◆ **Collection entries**
┌──
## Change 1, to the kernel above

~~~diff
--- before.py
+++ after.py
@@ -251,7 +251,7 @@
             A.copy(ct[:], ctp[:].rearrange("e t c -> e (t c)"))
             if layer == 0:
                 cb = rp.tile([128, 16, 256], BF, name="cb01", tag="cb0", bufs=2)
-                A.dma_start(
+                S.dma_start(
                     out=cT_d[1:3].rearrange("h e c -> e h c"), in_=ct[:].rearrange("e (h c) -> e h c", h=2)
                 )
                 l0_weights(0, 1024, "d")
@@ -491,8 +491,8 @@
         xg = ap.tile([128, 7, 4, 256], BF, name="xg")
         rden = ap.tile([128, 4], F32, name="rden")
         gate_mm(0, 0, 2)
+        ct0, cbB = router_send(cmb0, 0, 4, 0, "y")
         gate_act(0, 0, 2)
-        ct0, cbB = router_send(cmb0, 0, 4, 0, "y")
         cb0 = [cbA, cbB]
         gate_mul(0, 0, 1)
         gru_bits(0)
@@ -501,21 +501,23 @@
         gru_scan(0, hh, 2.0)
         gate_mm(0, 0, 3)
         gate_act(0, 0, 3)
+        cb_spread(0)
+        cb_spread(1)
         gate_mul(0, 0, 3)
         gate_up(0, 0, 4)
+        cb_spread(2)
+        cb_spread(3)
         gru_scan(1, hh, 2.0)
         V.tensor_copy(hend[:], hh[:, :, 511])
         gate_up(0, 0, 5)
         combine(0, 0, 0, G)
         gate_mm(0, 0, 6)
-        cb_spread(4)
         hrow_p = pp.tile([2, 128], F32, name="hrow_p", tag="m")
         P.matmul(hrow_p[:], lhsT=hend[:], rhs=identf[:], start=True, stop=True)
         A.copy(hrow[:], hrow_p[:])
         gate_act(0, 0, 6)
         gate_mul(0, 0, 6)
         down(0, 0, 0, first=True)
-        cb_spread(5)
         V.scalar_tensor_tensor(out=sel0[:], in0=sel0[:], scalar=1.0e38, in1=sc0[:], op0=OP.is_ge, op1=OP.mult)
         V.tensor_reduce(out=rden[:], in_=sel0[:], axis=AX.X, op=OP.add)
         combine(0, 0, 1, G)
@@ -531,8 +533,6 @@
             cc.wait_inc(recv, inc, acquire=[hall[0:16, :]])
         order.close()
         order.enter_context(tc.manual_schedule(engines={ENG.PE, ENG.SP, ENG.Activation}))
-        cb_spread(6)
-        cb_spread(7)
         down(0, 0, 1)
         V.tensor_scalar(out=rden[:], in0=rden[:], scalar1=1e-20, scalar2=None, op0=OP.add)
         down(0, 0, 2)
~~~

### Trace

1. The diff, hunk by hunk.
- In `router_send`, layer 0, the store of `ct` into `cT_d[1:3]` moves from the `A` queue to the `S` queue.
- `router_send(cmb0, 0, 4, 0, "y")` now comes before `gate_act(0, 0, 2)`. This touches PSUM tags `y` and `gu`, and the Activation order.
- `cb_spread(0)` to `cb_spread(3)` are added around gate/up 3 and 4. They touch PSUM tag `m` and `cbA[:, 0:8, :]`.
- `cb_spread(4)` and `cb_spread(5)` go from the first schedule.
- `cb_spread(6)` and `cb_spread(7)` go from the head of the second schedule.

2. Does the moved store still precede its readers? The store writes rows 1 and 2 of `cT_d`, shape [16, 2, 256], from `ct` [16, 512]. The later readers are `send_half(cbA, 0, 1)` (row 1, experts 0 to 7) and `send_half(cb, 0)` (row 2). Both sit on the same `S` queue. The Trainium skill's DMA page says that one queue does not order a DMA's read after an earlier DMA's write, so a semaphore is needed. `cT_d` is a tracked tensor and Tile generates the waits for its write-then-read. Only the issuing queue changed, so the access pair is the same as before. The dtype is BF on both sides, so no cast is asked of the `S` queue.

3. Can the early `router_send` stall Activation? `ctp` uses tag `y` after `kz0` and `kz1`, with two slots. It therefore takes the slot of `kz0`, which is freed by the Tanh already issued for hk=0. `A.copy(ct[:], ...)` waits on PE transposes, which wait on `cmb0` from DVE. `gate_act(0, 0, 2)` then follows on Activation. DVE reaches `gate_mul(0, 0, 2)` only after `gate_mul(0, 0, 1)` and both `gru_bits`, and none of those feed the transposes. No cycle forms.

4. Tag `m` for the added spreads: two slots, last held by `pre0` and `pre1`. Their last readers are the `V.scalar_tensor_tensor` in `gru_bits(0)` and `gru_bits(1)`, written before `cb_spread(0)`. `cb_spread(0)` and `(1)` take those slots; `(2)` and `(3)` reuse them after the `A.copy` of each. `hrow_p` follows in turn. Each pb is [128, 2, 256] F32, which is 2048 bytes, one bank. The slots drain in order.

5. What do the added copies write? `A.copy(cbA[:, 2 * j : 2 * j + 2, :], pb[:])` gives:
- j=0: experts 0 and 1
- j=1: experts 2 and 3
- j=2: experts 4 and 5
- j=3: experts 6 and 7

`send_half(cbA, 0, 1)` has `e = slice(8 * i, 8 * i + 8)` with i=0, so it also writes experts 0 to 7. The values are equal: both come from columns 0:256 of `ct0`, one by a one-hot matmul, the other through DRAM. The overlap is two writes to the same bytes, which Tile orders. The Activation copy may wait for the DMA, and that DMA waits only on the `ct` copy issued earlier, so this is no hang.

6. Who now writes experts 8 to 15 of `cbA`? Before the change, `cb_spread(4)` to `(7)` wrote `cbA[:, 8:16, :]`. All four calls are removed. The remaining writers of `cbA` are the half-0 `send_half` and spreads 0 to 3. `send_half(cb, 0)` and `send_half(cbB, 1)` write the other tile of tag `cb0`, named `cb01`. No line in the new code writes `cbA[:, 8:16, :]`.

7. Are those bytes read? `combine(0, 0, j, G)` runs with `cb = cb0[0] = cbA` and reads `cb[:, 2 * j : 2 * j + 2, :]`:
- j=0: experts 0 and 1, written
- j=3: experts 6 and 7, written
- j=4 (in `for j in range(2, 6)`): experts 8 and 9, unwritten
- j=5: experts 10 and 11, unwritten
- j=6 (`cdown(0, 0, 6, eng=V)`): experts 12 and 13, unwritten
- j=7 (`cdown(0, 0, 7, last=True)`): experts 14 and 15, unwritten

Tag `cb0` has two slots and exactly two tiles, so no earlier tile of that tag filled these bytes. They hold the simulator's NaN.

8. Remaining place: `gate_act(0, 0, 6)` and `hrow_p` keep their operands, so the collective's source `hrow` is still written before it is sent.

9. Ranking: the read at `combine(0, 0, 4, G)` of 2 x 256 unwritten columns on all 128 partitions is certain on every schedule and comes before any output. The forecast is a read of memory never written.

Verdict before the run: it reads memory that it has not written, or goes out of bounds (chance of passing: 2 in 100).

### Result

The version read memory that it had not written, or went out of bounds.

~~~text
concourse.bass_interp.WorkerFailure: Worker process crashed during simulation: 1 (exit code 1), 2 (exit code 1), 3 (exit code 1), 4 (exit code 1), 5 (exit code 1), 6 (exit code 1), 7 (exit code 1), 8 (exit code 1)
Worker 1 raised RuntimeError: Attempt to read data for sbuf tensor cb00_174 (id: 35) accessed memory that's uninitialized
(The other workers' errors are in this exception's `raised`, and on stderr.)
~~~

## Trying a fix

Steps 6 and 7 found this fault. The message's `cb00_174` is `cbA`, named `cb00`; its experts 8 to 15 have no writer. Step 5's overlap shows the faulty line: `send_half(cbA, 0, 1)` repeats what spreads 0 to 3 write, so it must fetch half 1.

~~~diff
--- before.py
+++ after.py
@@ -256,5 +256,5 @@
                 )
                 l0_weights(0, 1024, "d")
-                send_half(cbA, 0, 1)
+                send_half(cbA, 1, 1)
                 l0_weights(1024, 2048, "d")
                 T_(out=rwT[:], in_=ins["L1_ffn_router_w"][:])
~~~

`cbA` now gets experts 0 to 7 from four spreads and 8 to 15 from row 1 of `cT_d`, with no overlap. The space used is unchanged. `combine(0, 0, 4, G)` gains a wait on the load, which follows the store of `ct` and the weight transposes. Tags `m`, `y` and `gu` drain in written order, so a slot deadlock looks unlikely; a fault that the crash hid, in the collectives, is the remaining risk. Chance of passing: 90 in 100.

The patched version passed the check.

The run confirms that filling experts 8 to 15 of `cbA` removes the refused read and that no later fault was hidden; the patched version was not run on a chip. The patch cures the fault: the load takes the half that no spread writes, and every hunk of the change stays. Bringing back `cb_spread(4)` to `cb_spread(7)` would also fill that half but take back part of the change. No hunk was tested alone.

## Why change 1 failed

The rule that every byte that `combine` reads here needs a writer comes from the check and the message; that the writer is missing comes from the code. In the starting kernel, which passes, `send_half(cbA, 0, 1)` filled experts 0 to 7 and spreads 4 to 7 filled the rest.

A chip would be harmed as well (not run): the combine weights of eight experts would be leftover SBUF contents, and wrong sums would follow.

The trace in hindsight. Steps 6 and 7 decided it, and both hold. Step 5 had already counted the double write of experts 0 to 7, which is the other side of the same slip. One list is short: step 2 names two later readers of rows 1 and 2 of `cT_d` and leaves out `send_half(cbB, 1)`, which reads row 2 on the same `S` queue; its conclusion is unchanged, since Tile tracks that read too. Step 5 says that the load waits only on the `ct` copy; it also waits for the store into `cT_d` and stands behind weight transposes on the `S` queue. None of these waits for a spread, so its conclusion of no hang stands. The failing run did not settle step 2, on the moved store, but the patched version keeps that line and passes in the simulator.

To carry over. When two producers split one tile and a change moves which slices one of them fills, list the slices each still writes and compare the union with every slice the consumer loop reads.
└──
From the data above, gather every line that includes the word "kernel".

◆ **Finished task**
## Change 1, to the kernel above
The rule that every byte that `combine` reads here needs a writer comes from the check and the message; that the writer is missing comes from the code. In the starting kernel, which passes, `send_half(cbA, 0, 1)` filled experts 0 to 7 and spreads 4 to 7 filled the rest.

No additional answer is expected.